Biofuel industry members claim that these waivers have reduced RFS requirements by 2.61 billion gal. of ethanol equivalent, with 38 more exemptions pending.

“The proposed rule we are discussing today allows retroactive refinery exemptions to continue to destroy demand for renewable fuels. In addition, the proposal ignores the D.C. Circuit Court’s decision that EPA improperly waived 500 million gal. in 2016,” National Corn Growers Assn. board member and Ohio farmer John Linder said. “These volumes are meaningless amid EPA’s massive expansion of retroactive refinery waivers. Farmers have no confidence EPA will ensure these volumes are met – which the law requires – because EPA fails to account for projected waivers in this proposal.”

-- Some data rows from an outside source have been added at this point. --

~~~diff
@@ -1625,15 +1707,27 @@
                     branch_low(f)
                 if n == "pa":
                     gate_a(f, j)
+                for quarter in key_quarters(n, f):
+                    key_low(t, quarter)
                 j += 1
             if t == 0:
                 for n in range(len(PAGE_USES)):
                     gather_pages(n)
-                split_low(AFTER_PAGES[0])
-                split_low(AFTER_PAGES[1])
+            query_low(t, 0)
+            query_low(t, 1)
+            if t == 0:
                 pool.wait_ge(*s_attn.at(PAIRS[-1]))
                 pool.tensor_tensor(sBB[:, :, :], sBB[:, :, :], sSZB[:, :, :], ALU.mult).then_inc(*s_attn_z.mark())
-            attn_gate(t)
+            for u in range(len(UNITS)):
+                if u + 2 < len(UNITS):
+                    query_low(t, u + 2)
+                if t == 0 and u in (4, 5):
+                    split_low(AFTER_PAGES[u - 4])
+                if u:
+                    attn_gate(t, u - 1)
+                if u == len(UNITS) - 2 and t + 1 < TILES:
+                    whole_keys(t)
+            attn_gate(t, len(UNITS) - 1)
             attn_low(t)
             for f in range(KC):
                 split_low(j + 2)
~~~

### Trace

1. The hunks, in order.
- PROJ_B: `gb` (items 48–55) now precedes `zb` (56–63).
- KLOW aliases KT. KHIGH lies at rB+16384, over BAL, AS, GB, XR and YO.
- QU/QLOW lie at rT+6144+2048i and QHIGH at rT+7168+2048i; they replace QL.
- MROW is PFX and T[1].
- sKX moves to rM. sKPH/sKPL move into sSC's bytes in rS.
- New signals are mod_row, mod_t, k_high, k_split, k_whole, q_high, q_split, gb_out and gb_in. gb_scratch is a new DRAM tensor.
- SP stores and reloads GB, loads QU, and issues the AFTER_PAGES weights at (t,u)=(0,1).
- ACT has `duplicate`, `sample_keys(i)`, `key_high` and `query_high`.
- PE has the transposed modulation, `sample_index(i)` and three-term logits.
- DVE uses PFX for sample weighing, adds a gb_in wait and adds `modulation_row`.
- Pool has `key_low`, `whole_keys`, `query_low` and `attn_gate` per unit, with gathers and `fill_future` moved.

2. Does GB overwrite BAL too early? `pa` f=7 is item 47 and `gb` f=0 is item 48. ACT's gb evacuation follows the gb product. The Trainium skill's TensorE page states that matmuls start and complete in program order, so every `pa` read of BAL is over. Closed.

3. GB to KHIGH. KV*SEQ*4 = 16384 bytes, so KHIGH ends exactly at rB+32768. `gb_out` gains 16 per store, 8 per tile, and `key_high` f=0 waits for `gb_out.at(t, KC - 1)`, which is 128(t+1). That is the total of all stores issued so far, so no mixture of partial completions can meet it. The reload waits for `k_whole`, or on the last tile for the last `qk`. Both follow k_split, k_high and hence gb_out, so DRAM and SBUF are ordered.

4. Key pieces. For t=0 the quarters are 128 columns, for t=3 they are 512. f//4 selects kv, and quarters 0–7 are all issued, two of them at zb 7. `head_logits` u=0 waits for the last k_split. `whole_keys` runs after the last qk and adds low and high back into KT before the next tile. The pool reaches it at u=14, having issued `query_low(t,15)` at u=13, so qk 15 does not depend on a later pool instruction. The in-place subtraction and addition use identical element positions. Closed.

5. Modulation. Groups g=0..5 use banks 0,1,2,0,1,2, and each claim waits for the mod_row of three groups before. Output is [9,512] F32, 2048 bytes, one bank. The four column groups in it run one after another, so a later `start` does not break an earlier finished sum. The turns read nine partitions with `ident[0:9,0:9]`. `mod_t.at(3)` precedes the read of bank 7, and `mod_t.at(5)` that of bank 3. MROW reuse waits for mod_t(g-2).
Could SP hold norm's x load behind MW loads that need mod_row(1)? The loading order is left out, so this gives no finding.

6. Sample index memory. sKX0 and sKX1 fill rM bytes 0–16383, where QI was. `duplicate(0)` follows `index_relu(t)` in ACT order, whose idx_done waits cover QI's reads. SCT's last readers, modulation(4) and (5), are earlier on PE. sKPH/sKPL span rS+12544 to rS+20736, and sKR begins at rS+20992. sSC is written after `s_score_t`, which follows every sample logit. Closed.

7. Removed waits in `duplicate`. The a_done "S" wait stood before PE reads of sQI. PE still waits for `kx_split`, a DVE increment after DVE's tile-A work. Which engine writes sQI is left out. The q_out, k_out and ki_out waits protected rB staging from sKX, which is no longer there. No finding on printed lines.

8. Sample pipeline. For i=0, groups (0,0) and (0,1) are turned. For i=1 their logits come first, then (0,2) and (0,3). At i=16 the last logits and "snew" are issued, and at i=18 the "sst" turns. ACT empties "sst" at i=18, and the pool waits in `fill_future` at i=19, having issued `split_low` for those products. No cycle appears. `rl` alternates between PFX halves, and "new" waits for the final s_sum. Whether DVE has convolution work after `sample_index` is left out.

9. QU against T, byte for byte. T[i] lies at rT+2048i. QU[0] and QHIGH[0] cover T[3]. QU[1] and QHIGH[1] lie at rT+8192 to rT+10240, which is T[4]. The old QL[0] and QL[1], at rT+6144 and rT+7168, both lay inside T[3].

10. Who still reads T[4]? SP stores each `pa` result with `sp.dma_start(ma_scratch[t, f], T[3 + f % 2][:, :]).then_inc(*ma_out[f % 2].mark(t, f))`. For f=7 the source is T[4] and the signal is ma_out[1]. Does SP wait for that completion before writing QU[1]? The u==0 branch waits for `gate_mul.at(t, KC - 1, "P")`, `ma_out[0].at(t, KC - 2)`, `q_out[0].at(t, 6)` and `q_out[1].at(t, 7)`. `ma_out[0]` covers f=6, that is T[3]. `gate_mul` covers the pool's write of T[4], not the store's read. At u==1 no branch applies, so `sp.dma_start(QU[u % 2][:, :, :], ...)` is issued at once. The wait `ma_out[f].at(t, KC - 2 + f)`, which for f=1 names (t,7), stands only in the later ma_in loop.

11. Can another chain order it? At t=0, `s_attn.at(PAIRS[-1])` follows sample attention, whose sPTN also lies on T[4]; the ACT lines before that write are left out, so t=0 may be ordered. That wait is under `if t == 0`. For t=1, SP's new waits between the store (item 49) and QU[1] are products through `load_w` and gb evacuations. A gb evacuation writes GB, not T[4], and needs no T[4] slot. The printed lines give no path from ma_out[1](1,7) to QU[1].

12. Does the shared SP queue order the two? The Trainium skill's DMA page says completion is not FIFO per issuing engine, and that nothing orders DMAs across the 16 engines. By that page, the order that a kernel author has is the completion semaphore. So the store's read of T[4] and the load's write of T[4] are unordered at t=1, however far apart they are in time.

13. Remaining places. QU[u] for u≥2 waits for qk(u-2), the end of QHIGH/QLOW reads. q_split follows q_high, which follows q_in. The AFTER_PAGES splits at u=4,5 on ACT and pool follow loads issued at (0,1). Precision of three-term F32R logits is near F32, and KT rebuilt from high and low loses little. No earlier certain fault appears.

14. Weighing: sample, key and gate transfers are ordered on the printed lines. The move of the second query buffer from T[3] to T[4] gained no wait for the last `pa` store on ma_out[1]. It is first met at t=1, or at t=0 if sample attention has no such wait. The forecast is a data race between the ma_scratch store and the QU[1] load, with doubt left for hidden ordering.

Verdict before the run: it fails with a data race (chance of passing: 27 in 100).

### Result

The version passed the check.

Scott Richman, chief economist of the Renewable Fuels Assn., said Congress gave EPA the direction and tools necessary to enforce the statutory RFS volumes. “That includes prospectively redistributing volumes from [small refinery exemptions] to non-exempt parties. It also includes complying with a court order to restore illegally waived volumes from 2016. We urge EPA to do both in the final rule,” he testified.

Billey added, “Ethanol plants have closed, employees have been laid off, trade has been cut, all on top of farmers’ crops being devastated – and EPA claims it is too difficult for refiners to blend 500 million gal. of biofuel as the law requires. What kind of signal does that send to farmers? What message does that send to companies seeking to invest in American biofuels? It speaks volumes.”

American Coalition for Ethanol (ACE) communications director Katie Fletcher testified, “EPA’s mismanagement of the RFS has placed an artificial lid on domestic ethanol demand, causing dozens of ethanol plants to consider slowing production or shutting down.” The national ethanol blend rate retreated from 10.13% in 2017 to 10.07% in 2018. “ACE members are convinced EPA refinery waivers contributed to these historic setbacks,” Fletcher said.